More puffs of cumulus in the south, looks like some weather is blowing in fom the west. It certainly is breezy enough up here, both on the train and off. But the predominant theme is of the Red Rocks, in places as prominent as the Nova Scotia Highlands of Cape Breton Island in fall color. Too vast to photograph meaningfully. All this Red Rock and we ain't even at Sedona yet...
This wind is cool but dry, sucking me out, leaving me dessicated, a comfortable husk. If it wasn't for the covering of the observation car I'd be out in the sun, fried with goosebumps. (wind noise)
We round another bend, the landscape covered with prickly pear, mesquite, all looking burnt except for their greenery.
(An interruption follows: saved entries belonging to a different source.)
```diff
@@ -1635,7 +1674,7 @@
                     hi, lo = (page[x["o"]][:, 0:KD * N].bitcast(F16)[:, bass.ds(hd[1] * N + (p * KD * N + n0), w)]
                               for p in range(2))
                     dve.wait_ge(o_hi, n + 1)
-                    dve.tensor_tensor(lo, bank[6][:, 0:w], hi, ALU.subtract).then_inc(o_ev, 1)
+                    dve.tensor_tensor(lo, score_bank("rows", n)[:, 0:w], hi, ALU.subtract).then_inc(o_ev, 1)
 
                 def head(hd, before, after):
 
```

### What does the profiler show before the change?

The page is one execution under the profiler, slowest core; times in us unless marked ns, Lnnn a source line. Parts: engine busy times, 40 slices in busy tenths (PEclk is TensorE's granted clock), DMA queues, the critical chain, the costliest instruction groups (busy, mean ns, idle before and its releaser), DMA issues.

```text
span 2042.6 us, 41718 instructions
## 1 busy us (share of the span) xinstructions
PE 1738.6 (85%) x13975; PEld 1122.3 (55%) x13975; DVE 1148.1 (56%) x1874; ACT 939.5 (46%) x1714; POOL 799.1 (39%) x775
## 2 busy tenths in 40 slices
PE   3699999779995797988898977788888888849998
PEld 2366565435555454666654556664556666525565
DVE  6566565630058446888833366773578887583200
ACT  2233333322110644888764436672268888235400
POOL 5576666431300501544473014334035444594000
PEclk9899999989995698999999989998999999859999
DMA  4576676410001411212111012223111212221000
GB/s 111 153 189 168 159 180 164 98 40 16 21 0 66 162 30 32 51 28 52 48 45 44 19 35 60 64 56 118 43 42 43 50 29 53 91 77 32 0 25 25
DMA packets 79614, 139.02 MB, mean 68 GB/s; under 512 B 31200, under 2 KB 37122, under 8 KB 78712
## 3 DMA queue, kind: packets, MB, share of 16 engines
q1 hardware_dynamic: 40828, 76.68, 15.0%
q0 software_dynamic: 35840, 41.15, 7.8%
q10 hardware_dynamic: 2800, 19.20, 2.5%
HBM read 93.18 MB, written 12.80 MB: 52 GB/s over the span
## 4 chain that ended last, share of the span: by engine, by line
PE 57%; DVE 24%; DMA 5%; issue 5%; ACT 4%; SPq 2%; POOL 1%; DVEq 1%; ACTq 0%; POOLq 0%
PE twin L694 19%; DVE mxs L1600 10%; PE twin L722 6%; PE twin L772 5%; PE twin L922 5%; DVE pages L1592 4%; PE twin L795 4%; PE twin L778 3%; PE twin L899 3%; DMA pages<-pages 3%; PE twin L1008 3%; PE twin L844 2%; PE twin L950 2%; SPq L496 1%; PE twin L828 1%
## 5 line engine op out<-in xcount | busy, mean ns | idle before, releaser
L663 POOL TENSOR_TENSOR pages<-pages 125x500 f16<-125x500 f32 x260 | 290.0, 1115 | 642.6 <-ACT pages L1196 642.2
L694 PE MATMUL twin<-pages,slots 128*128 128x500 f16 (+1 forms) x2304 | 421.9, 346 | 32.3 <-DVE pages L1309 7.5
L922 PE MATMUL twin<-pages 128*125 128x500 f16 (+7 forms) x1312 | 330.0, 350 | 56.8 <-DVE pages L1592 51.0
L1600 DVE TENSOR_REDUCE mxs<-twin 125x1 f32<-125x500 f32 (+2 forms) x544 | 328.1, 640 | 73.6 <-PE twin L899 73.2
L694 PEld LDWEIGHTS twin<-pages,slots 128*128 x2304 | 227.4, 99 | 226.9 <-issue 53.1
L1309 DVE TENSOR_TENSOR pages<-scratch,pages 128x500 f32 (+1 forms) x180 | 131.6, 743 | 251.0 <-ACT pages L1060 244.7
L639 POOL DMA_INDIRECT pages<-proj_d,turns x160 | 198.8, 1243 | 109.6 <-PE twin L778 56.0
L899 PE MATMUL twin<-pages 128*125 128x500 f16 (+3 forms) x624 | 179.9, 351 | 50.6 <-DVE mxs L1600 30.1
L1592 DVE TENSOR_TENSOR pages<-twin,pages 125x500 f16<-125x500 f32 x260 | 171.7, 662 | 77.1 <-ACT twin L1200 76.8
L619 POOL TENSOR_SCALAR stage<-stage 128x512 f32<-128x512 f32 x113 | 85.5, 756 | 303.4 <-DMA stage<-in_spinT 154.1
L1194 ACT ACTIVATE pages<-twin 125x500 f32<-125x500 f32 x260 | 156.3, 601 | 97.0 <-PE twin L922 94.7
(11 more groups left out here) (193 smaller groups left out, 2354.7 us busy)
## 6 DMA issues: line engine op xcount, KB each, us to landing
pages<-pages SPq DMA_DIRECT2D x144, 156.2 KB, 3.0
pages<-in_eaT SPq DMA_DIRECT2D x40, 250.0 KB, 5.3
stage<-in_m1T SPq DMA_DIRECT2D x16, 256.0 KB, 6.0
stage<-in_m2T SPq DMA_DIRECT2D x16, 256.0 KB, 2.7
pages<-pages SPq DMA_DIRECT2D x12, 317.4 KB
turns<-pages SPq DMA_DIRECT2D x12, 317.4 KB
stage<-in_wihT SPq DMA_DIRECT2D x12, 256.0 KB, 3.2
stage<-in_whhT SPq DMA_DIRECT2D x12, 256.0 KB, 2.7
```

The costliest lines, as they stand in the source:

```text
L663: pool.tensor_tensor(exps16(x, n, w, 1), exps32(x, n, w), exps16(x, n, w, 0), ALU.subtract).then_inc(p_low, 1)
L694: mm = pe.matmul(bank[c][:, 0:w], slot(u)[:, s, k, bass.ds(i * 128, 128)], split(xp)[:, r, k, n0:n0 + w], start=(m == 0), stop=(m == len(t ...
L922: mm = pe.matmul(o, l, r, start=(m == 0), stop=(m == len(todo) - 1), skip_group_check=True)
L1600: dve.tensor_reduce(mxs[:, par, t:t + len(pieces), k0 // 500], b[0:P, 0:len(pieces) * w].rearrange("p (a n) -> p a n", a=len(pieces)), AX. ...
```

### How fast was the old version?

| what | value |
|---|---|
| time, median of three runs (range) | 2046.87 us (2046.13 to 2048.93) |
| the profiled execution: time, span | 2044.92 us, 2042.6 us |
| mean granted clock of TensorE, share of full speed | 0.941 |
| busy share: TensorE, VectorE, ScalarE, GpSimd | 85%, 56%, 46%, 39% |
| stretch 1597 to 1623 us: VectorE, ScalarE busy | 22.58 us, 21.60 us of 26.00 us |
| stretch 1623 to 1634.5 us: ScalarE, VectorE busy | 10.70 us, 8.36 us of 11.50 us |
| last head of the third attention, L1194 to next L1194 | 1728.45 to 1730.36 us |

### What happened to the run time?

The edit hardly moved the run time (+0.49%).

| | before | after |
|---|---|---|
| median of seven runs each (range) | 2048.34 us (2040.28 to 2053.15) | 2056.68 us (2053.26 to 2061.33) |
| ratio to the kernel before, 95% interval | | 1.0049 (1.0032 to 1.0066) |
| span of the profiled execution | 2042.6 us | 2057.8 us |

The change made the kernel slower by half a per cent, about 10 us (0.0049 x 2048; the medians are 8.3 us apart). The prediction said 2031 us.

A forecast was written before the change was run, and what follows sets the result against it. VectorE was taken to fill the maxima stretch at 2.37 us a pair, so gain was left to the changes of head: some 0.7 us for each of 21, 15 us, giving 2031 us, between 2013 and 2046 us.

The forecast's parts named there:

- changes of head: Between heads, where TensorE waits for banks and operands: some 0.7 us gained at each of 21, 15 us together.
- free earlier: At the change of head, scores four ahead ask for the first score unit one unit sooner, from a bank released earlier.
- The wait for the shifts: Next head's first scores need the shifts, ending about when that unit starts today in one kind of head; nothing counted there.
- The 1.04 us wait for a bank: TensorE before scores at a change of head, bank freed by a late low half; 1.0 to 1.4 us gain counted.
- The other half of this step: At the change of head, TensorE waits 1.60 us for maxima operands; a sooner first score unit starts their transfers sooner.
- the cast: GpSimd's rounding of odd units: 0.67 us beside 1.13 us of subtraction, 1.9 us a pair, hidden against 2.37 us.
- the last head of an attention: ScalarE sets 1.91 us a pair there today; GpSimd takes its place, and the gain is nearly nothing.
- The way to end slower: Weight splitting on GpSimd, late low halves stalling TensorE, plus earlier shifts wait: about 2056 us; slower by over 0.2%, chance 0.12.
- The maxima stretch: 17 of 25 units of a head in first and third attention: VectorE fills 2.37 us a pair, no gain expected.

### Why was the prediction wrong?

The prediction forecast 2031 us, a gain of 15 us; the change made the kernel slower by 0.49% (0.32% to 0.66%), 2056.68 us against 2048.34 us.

OFF THE TRAIN: Finally we get to Tuzigoot, interesting hilltop ruins but most of the masonry here loks as if it's been reconstructed so it's hard to tell what it would have actually looked like. Magnificent overlook of rugged countryside. Those strange patterned fields below are settling ponds from the copper smelter.
From the plant guides here I see that some of what I took to be juniper was actually cypress, some of what I took to be mesquite was cat's-claw acacia. I am REALLY really rusty on my desert botany. It's time for a brain transplant.
Rolling: After Tuzigoot we looked thru the meagre antique offerings in Cottonwood, we DID find a couple good books. Then we got BLOWN WAY - very strong winds. We reprovisioned, headed over thru McGuireville on the InterState, now we're heading up towards Montezuma's Well, Along the way passing TOP OF THE MORNING DRIVE, RED BARON DRIVE, the Montezuma-Rimrock Fire Dept. And a fast-food place called EATROGLYPHS!
Still awesome country. Maureen sez she thought maybe Maynard Dixon was exagerrating in his paintings of the Mogollon Rim but after what we've seen she has dropped that notion.
At Montezuma's Well we turn off on Forest Road 119 and then FR 121, the highway to (or from) Rimrock. Highway, eh? Well. the rocks ain't TOO big. We go across a flooded roadway, a stream's flowing right across the road but it's paved right there (as we washed the RV's tires in it). It feels like driving some of the more adventurous routes on Kaua'i. Except of course this is bigger. Portions of this road have a very rocky pavement but no hu-hu. And we blast on thru going past all this high-country, still in the piñon-juniper zone, lots of beavertail cactus, bunchgrasses, buttercups. And The Wind Doth Blow.
Country's getting gnarlier, we expect to see the Frisco Kid and his gang come ridin' outa the hills at any moment. The road gets pretty gnarly here'n'there. especially at that last cattle guard, whew! The sign for the cattle guard, somebody shot the shit out of that! And I'm thinking OH! MY! We didn't bring any guns! We could do some SHOOTIN' out here!
O here's an interesting rut, let's see if we survive it, gotta put this tape recorder down now. (scraping noises) Ooo-wee, that was a squeaker! But my indominable skill and perseverance and good luck and finesse and all that shit, NO PROBLEM!
EVENING: And after many travails we make it across the mountains past Rimrock, wherever that was, to the nearest campground. And it's full. So we come up to a closed road and drive right thru the flimsy baracade and go off up a nameless track, and we just camped up here in the brush. Looks like a forest of big, not ephedra, cassia trees maybe? around us. Yeah, cassia, the source of henna. Dark ominous clouds overhead, the sky's settling down on us. Earlier we had late sun casting huge slanting shadows across our track and now it's gone and there's just this gray covering that threatens rain tonight.
Last night we had a few, no many many stars to behold. Tonight, none, just the heavy overcast. At the horizon, dull glows off in the distance - maybe Sedona and Flagstaff, or towns along the InterState which is only a couple miles away. And the sky collapses, the rain descends, lightly. The desert is washed while our ship is tied to port, a wild port on a scarcely-charted island.